Key discoveries offer significant hope of reversing antibiotic resistance

Two recent studies led by the University of Bristol provide significant new hope in the fight against antibiotic resistance.

  • 23rd October 2017

Two recent studies
led by the University of Bristol provide significant new hope in the fight
against antibiotic resistance. By identifying what makes some bacteria
resistant to the most commonly prescribed antibiotics, and how this can be
reversed, the findings have demonstrated potentially life-saving consequences
and could help reverse the tide of antibiotic resistance.

Resistance to
antibiotics is becoming increasingly prevalent and threatens to undermine
healthcare systems across the globe. Antibiotics including penicillins,
cephalosporins and carbapenems are known as β-lactams and are the most commonly
prescribed worldwide.

In the first paper,
University of Bristol researchers defined the relative importance of two
mechanisms associated with β-lactam antibiotic resistance.
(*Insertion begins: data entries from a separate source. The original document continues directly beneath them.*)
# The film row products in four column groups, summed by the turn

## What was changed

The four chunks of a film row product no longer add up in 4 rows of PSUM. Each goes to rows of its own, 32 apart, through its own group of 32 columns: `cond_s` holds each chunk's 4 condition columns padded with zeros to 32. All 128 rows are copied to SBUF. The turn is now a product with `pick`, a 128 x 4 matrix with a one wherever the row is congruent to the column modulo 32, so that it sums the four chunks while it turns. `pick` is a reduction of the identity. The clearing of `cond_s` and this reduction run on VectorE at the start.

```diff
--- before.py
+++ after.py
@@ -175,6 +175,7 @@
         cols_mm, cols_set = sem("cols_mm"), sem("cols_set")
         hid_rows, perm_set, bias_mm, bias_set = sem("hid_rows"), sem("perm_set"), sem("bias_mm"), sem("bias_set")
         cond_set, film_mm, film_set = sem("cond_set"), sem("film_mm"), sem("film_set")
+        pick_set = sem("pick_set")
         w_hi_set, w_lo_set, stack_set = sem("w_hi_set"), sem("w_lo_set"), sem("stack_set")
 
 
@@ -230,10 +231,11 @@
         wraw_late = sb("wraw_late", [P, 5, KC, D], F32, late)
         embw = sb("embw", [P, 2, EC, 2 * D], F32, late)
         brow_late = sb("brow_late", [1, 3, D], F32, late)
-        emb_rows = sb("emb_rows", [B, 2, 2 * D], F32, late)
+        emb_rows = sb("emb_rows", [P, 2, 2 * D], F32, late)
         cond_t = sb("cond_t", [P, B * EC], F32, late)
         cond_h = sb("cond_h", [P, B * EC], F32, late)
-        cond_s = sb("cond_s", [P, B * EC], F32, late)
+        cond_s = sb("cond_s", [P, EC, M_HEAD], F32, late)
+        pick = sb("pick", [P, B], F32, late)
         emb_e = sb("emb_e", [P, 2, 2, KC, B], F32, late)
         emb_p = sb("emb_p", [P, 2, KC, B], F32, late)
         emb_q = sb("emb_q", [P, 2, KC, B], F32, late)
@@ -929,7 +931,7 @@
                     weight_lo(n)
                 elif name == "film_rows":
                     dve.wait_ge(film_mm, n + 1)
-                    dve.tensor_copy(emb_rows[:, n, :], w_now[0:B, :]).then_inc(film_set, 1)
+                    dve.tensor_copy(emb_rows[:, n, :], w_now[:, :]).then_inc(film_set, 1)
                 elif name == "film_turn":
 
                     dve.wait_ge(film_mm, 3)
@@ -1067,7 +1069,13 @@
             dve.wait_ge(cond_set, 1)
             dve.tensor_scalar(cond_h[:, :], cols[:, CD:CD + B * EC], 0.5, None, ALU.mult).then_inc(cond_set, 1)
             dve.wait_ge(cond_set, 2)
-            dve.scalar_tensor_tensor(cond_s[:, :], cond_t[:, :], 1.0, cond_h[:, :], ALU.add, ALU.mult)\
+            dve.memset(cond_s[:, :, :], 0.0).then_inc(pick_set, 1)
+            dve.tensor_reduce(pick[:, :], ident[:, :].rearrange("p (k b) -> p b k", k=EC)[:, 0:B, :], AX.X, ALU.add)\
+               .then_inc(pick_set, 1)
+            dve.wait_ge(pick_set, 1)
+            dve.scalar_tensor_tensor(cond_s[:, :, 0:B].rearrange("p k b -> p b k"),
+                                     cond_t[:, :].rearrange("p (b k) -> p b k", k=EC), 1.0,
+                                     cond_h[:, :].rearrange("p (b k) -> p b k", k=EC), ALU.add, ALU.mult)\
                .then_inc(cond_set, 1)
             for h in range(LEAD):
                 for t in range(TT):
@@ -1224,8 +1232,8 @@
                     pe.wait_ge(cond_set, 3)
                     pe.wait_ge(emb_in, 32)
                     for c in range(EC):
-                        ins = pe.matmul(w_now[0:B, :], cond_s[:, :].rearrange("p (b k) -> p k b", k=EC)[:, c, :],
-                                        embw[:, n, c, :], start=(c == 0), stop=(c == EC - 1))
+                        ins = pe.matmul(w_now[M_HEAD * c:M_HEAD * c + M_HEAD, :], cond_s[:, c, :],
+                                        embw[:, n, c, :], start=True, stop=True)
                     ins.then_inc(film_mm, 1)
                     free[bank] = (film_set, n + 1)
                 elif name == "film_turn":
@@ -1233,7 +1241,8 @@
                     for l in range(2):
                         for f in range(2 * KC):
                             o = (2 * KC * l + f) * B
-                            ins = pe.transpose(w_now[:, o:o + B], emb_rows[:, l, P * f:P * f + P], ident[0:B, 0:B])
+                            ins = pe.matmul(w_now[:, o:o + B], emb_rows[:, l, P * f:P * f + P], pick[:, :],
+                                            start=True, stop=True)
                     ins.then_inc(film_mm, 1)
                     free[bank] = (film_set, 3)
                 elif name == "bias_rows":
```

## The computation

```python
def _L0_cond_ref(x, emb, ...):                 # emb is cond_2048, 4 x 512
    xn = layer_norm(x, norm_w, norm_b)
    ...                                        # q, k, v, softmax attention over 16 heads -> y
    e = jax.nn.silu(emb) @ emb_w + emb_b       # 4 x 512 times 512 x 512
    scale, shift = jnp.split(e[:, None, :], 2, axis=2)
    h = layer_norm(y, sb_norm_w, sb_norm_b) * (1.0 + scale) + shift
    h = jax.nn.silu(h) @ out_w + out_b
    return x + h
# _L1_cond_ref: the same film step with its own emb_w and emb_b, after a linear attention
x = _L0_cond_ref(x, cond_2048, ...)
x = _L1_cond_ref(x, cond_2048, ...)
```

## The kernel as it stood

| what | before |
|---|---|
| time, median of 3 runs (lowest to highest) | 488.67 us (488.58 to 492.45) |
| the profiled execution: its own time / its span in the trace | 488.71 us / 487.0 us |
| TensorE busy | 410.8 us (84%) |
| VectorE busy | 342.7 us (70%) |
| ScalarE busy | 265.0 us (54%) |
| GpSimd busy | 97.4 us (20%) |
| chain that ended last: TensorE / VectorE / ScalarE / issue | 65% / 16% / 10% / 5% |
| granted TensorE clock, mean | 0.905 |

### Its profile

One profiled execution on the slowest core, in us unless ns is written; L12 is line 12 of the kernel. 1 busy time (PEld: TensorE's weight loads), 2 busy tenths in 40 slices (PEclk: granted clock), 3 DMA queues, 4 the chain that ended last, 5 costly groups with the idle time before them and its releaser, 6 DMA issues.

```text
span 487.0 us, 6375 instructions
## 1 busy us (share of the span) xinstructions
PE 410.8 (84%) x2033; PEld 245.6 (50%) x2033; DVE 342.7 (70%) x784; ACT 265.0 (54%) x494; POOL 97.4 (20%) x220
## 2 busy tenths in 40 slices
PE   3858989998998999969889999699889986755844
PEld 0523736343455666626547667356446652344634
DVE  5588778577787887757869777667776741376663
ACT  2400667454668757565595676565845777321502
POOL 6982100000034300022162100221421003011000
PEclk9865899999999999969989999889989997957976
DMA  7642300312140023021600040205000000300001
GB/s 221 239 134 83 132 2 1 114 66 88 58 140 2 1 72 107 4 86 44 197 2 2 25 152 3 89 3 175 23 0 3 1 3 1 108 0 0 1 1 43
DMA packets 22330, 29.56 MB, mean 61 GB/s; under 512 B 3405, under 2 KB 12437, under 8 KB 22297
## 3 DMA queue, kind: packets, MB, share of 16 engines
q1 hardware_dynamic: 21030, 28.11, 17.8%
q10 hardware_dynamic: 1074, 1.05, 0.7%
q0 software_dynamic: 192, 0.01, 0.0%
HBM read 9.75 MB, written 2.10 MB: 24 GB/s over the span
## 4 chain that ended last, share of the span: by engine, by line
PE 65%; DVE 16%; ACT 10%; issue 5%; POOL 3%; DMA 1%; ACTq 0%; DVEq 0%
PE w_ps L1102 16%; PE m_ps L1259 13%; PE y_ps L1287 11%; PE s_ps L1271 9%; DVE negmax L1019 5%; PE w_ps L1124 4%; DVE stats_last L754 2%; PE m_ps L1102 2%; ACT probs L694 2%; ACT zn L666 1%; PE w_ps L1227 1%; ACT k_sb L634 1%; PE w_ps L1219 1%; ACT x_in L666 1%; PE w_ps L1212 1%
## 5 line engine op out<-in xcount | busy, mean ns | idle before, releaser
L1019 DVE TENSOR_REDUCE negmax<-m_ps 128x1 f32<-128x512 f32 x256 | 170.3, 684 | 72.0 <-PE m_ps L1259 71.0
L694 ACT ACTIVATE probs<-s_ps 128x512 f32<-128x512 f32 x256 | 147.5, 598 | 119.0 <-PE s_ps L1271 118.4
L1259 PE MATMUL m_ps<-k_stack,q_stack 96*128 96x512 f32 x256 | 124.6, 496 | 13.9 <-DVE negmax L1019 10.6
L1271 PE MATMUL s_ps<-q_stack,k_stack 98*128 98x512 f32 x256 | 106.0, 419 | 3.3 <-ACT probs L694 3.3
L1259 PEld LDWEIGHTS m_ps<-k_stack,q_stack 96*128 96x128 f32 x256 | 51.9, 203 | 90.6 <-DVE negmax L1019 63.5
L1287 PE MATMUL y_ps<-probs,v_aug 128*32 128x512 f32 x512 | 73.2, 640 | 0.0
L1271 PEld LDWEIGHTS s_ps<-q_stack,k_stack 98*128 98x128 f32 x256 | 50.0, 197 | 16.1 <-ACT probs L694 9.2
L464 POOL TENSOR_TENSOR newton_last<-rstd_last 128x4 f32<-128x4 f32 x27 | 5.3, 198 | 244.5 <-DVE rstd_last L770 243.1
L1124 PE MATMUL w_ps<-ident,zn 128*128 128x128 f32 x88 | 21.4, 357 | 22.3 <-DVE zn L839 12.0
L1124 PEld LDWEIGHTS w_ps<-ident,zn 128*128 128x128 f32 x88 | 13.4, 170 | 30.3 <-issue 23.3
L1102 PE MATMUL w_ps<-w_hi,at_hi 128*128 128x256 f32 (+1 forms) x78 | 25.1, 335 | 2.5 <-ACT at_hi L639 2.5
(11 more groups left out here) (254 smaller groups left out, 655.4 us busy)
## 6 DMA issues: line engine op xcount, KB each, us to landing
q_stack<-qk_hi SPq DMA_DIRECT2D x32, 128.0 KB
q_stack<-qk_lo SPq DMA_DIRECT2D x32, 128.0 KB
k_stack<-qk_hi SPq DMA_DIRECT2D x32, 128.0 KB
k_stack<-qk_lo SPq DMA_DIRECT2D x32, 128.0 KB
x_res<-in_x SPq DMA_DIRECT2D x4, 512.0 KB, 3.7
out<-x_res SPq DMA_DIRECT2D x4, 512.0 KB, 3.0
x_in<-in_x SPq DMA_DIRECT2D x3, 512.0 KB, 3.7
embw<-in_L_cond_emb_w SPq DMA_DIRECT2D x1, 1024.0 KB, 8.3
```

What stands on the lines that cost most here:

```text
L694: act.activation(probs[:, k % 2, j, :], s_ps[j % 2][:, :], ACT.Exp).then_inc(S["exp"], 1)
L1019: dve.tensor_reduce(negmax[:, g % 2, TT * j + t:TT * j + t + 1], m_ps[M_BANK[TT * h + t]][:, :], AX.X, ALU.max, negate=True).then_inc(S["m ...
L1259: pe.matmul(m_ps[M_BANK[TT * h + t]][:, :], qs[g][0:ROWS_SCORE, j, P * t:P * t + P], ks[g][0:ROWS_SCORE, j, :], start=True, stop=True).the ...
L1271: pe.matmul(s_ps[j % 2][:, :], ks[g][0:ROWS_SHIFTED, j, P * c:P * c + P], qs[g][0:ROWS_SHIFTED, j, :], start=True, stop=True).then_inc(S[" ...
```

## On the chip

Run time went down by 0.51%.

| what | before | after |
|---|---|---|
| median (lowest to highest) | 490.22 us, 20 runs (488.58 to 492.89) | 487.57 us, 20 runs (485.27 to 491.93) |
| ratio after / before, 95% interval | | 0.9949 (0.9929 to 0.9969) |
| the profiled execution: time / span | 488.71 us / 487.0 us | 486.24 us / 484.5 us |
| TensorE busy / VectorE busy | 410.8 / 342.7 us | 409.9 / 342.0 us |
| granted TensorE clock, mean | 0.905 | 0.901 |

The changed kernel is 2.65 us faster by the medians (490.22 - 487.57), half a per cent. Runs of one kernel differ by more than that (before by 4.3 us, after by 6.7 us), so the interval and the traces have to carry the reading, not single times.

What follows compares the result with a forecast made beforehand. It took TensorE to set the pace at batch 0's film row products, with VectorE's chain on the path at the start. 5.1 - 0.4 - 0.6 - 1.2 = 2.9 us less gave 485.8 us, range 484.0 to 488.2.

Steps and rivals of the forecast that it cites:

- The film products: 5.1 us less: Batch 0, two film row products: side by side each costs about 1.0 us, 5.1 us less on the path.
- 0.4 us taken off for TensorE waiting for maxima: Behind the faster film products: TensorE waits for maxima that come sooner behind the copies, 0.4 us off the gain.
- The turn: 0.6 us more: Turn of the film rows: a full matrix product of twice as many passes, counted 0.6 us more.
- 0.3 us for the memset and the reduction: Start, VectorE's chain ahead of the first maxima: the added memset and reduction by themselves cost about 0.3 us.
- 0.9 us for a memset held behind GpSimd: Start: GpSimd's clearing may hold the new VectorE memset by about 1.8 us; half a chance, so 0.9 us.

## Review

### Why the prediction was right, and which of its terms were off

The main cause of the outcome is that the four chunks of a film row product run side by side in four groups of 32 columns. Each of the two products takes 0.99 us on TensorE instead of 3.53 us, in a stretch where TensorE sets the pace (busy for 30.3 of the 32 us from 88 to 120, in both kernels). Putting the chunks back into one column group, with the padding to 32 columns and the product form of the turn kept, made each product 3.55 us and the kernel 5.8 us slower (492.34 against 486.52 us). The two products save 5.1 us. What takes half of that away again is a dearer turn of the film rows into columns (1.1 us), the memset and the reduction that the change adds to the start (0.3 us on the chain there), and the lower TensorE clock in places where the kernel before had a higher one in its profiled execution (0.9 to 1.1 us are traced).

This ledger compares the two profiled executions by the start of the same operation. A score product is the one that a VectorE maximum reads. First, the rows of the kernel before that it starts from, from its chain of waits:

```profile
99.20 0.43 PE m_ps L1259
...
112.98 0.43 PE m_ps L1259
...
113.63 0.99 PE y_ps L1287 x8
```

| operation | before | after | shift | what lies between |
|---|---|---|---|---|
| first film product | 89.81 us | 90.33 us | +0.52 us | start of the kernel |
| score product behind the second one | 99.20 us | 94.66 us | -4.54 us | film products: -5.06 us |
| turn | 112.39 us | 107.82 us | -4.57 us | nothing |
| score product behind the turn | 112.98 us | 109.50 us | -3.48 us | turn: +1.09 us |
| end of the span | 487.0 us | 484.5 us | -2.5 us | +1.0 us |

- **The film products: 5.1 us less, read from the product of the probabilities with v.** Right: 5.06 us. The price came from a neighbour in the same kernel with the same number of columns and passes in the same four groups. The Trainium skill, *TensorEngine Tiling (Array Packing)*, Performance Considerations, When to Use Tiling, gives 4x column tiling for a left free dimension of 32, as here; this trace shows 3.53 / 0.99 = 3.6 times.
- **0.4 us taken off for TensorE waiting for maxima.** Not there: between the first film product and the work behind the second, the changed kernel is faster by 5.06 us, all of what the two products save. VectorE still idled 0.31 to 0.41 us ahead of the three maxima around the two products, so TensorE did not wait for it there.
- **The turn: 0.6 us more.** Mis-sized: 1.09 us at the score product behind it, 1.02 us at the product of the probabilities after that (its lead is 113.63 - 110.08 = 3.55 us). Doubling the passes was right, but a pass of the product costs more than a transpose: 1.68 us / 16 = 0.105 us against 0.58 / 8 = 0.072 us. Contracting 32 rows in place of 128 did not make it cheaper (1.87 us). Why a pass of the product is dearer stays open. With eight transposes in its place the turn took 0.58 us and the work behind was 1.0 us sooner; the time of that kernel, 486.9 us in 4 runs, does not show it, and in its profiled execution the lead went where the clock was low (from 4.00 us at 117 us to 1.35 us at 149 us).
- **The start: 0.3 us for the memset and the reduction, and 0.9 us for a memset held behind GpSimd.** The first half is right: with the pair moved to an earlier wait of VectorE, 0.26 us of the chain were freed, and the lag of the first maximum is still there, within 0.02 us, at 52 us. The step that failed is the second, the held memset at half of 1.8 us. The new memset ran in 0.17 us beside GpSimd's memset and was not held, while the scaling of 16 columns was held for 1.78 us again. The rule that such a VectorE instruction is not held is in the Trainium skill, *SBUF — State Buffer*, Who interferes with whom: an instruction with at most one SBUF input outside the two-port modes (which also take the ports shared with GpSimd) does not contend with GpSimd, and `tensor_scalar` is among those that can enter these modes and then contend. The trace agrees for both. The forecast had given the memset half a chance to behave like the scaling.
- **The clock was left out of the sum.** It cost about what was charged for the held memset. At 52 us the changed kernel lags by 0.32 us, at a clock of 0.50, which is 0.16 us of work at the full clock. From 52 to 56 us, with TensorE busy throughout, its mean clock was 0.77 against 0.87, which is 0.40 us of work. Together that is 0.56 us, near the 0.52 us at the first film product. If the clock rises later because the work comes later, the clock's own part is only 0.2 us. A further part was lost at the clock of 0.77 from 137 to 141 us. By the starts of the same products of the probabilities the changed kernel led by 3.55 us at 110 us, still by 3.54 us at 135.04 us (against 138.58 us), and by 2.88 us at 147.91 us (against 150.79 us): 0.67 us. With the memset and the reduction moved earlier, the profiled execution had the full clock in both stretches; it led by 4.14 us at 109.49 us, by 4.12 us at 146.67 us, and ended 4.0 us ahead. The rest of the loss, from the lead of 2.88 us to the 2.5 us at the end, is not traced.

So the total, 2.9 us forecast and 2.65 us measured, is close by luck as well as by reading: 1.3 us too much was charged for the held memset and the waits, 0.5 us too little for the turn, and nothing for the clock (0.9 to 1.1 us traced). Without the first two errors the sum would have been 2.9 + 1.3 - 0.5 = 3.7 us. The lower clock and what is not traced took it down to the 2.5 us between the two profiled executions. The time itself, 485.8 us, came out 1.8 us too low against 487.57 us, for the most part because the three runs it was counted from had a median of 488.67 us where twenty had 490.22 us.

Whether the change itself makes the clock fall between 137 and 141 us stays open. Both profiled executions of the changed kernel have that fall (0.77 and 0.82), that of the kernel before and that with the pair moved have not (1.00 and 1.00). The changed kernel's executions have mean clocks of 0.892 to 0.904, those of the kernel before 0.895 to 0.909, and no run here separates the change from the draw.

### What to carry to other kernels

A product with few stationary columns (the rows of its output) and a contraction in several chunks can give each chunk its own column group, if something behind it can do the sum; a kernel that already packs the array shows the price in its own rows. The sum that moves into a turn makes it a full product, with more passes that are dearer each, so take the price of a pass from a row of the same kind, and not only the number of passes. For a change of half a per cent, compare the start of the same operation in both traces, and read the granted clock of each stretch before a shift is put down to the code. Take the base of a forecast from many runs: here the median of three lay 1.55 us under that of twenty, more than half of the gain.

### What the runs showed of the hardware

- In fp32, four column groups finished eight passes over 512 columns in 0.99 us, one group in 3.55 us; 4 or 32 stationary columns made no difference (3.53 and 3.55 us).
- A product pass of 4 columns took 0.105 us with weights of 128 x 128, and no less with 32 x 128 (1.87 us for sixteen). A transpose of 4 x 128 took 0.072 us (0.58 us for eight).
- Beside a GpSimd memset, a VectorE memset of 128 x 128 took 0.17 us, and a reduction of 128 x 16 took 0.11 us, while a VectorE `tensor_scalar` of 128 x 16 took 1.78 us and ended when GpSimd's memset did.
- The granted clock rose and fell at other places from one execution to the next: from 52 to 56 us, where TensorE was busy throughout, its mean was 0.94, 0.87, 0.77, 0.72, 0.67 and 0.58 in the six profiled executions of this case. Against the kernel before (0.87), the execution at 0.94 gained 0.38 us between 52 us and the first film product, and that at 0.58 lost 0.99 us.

In one, bacteria
restrict the entry of antibiotics into the cell; in the other, bacteria produce
an enzyme (a β-lactamase), which destroys any antibiotic that gets into the
cell. The latter was found to be the more important of the two mechanisms.
These findings imply that if chemicals could be developed to inhibit
β-lactamase enzymes, a significant proportion of antibiotic resistance could
successfully be reversed.

Building on these
findings, and working in partnership with chemists at the University of Oxford
and the University of Leeds, in the second paper, Bristol researchers studied
the effectiveness of two types of β-lactamase enzyme inhibitor in a bacterium
known to be highly resistant to common antibiotics.*

Using a variety of
approaches, the authors studied avibactam, an inhibitor that has recently been
introduced into clinical practice, and a “bicyclic boronate” inhibitor, which
was first reported by the Oxford/Leeds/Bristol team in 2016.

They found both
inhibitors failed to consistently protect the β-lactam antibiotic, ceftazidime,
from attack by the β-lactamase enzyme. However, when paired with a different
β-lactam antibiotic =, aztreonam, the inhibitors worked extremely well and
killed some of the most resistant bacteria ever seen in the clinic.

Dr Matthew Avison,
Reader in Molecular Bacteriology from the University of Bristol’s School of
Cellular & Molecular Medicine, and senior author for both studies said:

“Our bacteriology
research has further demonstrated that β-lactamases are the real “Achilles
heel” of antibiotic resistance in bacteria that kill thousands of people in the
UK every year.

“Structural/mechanistic
work on β-lactamase enzymes, including that led by my colleague Dr Jim Spencer,
is helping to drive the discovery of wave after wave of β-lactamase inhibitors,
including the potentially game-changing bicyclic boronate class, shown to be
effective in our research, and recently successful in phase one clinical
trials.

“Two β-lactamase
inhibitors have recently been licenced for clinical use: avibactam and
vaborbactam. Our work shows that avibactam might more successfully be deployed
with aztreonam instead of ceftazidime as its antibiotic partner. We are
delighted to see that this combination has entered clinical trials, and has
recently saved the life of a patient in the USA who was suffering from a
previously untreatable infection.”

“This is an
exciting time for researchers studying β-lactamase inhibitors. At the risk of
sounding like King Canute, it is the first time for a decade that there is some
genuine positivity about our ability to turn back the rising tide of β-lactam
antibiotic resistance.”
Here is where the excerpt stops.